Search

19 Jun 2009

SEMARANG 82 KILOMETER



MENEMBUS
gerimis pekat dengan kecepatan 60 km/jam seolah meniti buih. Solo baru saja habis, dan Kartasura menghisap dengan merkuri-merkuri yang lelah. "Semarang 82 Km", begitu papan menjulang di sudut Kartasura menjelaskan jarak yang mesti saya tempuh tiga jam ke depan.

Saat itulah saya melihatnya.

Ia melambaikan tangan. Sekejap saya pikir ia menyetop bus. Atau mobil lain. Tapi pada saat sama tak ada mobil yang melintas di tiga kaca spion saya. Tidak pula sepeda motor. Sepi menyayat. Artinya, ia melambai pada saya.

Refleks saya menginjak rem. Cericit ban berdenyar sebentar. Perlahan saya mundur, lalu mengambil jarak dua depa di depannya. Dari sorot lampu tampaklah perempuan muda -- kisaran 22 usianya -- berkaus putih, jins biru, dan syal melilit lehernya. Ia mematung dengan ransel menggantung, disangga kaki-kaki basah oleh tempias.

Tak ada sesiapa di sana. Benak saya terganggu oleh beragam kejutan yang berdenyut. Siapa tahu ia hantu. Atau sundel bolong kesepian lantaran tak ada manusia yang digoda. Atau ... Hei, ia melangkah menuju saya!

"Malam, Mas, boleh saya menumpang?" Ucapnya penuh harap. Saya menjatuhkan kaca lebih ke dalam. Mengawasi parasnya yang pias. Rambutnya masai tercabik gerimis. Ia menggigil kedinginan.

"Saya ke Semarang. Kalau Anda ke Jogja, berarti kita tak searah," kata saya seraya menunjuk pertigaan di depan. Ke kiri menuju Yogya, kanan ke arah Semarang.

"Saya mau ke Ungaran. Kalau keberatan, saya akan membayar ongkos tumpangan." Kali ini ia tampak ingin menegaskan bahwa ia sedang bergegas dan tak memerlukan banyak alasan saya untuk menolaknya. Saya melirik rintik. Kian menderas. Saya tak tega membiarkannya kuyub, dan saya akan dikejar-kejar rasa berdosa bila esok ia ditemukan tewas di trotoar lantaran kedinginan atau ditebas parang.

Saya mempersilakannya. Ungaran adalah pintu selatan Semarang.
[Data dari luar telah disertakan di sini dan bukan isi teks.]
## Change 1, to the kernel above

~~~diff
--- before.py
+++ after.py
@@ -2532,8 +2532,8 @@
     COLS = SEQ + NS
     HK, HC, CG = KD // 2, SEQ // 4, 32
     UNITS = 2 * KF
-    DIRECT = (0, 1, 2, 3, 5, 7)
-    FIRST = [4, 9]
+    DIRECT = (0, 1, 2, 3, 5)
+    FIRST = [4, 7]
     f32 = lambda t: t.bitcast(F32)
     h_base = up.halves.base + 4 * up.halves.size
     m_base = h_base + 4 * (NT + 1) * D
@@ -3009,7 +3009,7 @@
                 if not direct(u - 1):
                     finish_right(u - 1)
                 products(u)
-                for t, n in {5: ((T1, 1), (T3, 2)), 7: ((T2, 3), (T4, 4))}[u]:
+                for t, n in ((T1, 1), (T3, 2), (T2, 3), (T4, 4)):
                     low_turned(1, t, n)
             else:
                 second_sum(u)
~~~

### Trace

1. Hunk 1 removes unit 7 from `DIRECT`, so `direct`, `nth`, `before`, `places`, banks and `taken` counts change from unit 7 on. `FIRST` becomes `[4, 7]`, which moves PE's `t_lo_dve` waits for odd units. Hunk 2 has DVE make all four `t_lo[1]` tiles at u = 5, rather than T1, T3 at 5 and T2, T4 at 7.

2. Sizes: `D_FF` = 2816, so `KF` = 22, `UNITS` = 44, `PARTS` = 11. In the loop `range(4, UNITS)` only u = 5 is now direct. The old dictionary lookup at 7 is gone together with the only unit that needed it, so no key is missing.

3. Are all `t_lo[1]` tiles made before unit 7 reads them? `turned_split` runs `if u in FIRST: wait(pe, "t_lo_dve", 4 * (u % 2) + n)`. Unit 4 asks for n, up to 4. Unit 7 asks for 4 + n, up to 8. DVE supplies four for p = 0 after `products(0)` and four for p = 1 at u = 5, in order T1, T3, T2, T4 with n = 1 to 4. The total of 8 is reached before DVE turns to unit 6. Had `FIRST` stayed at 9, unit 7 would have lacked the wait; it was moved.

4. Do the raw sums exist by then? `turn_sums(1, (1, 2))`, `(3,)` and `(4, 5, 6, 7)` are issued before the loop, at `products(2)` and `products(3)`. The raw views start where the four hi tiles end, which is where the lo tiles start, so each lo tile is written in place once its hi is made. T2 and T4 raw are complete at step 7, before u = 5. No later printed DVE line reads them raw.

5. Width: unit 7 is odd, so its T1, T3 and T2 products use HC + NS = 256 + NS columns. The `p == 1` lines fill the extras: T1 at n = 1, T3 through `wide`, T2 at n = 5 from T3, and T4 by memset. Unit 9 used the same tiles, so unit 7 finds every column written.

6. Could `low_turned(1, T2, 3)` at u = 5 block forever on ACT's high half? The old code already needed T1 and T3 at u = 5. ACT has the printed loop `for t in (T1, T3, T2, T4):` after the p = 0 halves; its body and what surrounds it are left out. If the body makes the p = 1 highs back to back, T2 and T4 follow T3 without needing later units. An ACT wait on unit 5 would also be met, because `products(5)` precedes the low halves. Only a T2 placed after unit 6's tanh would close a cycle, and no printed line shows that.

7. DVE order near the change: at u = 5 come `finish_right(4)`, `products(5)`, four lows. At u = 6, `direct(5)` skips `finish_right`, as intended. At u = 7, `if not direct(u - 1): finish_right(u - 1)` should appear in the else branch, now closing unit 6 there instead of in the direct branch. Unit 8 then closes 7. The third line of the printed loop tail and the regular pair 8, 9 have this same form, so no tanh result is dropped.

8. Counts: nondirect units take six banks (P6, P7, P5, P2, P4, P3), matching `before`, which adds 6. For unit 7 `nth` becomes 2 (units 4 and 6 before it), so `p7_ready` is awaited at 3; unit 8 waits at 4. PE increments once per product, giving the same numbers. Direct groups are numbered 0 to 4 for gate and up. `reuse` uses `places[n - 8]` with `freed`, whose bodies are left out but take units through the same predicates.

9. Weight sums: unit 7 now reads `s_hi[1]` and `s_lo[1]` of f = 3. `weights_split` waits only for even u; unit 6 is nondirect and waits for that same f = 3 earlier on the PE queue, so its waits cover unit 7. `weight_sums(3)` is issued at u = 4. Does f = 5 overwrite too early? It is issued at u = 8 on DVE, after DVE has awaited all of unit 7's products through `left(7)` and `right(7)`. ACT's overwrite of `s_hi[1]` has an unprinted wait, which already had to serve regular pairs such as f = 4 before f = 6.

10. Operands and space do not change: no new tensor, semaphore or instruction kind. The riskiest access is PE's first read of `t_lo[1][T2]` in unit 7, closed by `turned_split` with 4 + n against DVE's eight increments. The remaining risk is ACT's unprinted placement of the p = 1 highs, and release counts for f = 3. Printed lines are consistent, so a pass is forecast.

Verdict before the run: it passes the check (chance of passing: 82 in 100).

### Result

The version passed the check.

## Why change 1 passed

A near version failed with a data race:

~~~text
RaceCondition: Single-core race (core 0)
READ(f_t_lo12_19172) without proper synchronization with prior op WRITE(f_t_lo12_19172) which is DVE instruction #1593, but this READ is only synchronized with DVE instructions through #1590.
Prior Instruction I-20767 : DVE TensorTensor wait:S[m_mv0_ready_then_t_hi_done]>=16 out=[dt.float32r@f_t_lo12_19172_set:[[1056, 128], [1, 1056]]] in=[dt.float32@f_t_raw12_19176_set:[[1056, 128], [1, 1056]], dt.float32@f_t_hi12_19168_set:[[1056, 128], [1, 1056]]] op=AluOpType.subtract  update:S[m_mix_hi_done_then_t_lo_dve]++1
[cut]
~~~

Apa salahnya ada teman mengobrol seperjalanan? CD-CD cengeng di lambung dashboard tentu telah lelah lantaran terlalu sering keluar masuk selop player.

Ia menghambur. Meletakkan pantatnya dengan lembut. Lalu mengantup pintu dengan terukur. Sekejap aroma Guess Pink menguar. Saya hapal baunya karena istri saya memakainya juga.

"Dari mana tadi? Kok berdiri di tempat sepi tengah malam begini? Sedikit bergeser ke pasar kan terang." Saya meliriknya. Roda telah mendorong kami. Gerimis makin tebal.

"Saya diturunkan paksa oleh pacar saya. Tepatnya mantan," ujarnya lirih tetapi penuh geram.

Saya terkesima. Tenggelam sebentar dalam percik pertengkaran yang pasti hebat. Lumayan untuk diceritakan kawan, atau istri, esok hari. Rasa penasaran dan sedikit naluri wartawan memaksa saya untuk bertanya.

"Bagaimana itu bisa terjadi?"

"Ia memaksa saya untuk melayani napsunya. Seminggu ini itu terus yang ia minta, dengan janji akan segera menikahi. Saya bukan cewek dungu. Bukan perempuan gombal yang bersedia diajak ke kamar hotel lalu membuka baju untuknya. Jujur saya menyayanginya, tetapi tidak untuk seks pra-nikah cinta saya untuknya ... "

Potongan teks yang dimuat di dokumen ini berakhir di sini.